(Material shown)
________

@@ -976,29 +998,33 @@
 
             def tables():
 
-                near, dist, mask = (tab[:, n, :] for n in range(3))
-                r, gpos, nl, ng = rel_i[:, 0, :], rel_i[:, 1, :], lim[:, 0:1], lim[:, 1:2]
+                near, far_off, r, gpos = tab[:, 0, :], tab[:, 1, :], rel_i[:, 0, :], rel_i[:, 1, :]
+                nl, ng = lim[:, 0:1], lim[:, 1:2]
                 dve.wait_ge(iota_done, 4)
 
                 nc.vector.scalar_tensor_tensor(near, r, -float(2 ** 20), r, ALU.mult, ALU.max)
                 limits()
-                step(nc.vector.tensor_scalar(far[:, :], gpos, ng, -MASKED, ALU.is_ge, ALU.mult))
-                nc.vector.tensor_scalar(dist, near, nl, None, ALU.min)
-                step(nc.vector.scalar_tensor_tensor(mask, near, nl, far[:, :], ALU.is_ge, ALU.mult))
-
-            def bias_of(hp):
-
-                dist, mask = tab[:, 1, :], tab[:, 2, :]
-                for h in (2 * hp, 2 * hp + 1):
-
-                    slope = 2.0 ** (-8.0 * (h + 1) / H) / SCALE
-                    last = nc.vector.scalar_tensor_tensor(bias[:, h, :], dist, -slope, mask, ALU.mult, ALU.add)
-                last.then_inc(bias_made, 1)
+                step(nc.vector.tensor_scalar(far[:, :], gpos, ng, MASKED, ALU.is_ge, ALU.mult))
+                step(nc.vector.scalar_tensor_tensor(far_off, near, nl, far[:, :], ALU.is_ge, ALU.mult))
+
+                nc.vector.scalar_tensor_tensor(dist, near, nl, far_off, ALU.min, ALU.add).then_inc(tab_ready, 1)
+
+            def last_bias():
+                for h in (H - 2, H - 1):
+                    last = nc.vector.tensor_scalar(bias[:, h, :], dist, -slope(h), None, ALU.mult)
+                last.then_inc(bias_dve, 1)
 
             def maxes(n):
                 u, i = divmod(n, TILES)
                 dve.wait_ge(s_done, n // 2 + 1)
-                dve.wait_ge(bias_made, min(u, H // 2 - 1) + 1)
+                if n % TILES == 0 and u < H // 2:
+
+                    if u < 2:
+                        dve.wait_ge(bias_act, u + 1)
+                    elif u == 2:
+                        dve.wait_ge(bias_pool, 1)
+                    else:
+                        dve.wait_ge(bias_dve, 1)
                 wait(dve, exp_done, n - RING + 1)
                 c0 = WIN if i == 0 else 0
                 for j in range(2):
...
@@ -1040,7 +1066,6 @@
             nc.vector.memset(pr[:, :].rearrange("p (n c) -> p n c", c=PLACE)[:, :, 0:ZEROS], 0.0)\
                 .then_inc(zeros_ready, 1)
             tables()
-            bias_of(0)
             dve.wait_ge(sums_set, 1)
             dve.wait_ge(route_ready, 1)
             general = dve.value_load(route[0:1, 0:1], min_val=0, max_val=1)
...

________

(Work to complete)
The number of lines in the data holding the string "None" is the whole answer.

(Your solution)
2